Naked Without Strip Charts

The strip chart. Can't live without it.

The classic strip chart is the MRTG network utilization graph. MRTG and its companion RRDTool have to rank as some of the most useful system and network administration software ever written. The world is full of interesting uses for RRDTool and MRTG.

As part of normal application, server and network monitoring we generate about 2500 strip charts every 5 minutes.

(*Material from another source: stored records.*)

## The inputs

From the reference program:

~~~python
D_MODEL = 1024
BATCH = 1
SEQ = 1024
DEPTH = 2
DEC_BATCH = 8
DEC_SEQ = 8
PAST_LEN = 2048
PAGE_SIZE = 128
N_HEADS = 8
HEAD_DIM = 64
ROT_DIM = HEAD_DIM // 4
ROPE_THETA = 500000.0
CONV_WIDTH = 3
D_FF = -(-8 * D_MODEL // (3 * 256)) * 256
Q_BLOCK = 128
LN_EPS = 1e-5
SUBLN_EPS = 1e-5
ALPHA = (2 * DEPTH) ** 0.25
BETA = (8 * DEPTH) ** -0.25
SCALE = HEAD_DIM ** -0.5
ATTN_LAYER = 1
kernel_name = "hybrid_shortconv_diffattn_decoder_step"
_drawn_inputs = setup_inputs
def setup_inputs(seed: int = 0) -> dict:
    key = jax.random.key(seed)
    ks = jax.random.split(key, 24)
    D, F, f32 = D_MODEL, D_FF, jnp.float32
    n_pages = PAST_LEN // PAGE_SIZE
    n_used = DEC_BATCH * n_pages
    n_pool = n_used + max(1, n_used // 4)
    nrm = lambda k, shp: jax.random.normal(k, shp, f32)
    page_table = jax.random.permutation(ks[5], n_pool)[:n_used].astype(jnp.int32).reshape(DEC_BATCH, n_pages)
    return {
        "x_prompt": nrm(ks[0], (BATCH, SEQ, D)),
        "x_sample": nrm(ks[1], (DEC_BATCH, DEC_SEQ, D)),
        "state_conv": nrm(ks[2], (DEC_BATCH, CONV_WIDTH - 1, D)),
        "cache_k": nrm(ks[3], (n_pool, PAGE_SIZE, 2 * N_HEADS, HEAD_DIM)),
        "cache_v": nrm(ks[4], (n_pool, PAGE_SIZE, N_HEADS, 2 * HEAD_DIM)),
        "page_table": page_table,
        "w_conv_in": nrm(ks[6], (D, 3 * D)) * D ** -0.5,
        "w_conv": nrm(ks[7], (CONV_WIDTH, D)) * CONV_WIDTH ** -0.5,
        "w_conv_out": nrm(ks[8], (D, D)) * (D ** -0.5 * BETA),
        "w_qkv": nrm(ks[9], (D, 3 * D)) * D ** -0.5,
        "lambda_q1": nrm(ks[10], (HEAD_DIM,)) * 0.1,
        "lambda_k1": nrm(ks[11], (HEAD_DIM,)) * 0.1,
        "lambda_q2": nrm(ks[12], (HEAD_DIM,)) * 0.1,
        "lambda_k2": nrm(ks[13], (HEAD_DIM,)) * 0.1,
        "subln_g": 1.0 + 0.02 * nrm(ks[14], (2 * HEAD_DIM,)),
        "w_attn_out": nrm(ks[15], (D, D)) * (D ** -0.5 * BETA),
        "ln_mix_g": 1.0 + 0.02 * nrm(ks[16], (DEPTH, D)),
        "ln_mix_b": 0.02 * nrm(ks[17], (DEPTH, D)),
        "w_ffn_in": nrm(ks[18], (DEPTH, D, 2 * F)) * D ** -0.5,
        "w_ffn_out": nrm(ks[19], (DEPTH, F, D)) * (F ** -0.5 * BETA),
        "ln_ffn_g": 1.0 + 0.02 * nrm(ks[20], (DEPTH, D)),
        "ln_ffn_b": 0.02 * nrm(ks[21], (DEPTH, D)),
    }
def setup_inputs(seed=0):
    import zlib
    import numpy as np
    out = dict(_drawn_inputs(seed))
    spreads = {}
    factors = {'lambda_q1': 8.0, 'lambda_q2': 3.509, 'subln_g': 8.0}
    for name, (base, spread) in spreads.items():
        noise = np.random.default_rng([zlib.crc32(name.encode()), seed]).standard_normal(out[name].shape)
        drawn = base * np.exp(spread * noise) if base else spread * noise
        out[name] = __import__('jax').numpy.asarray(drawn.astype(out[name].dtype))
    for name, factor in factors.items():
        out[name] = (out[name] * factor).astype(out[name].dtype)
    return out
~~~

Here's examples of how we use them:

Long term trends

bandwidth-trend

Yep -the network load at this site follows an annual calendar, and appears to have grown quite a bit last fall. But then it leveled off this spring. The bandwidth management appliances must be doing their job.

Application load

load

Application load, as measured by HTTP hits/second, peaks on Mondays, declines dramatically on Saturday, and starts to ramp back up Sunday night. That's good to know. Sunday night is as almost busy as Friday afternoon. And of course this isn't a 'follow the sun' application. It's really only used in a single time zone.

Detecting problems

Does anyone feel like helping track down a connection pool leak?

tcpip_sessions-week

This is awful. TCP connections from an app server to database shouldn't saw tooth like that. We have 1700 open TCP sockets on a single server. Probably 100 of them are in use. The rest are stale, dead, hung or something.

Something has changed

RTT-yearly

Round trip time to get a dynamic HTTP page on this application more than doubled a few months ago. Presumably we could go back through a change log and determine what we might have done that caused the response time to change so dramatically. Lets see...the second week of March.....Hmmmm...

Detecting Anomalies

DOS-attack

That 500Mbps spike at the beginning of week 19? A denial of service attack, perhaps likely. At least we know that the routers on each end of that circuit can handle 500Mbps.

Reconstructing Events

We know that application response time was bad on Monday. Users told us. Lets dissect the event.

ApplicationRTT

Yep, it was bad. 3.0k ms = 3 seconds. You can see normal response time (RTT) is something closer to 250 ms. For us, 3 seconds is bad. For my bank, my cell phone company, 3 seconds about normal.

Let's see if it was related to web application load. Maybe we had unusually high user generated load.

hits

Nope - not user load related. Monday was just another day.

Lets check the back end database servers.

cpu

Dang - that's bad. The green server was buried. And yep - the times line up. From 10am to 4pm.

I wonder what process on the server was using up the cpu?

databasecpu

Look like to me like the red database was the culprit. Of course an Oracle AWR report will let us drill down into the period in question. (Notice also that the blue database has a half-hour periodic CPU spike. There probably is something in either crontab or the Oracle scheduler that will explain that, like perhaps a materialized view that someone needs refreshed twice per hour.)

Conclusion

Strip charts don't help much for up-to-the second performance or troubleshooting data. The operating system or database built in tools are much better for that. But for the types of uses outlined here, strip charts can't be beat.

MRTG and RRDtool are limited only by Perl, which has no limits.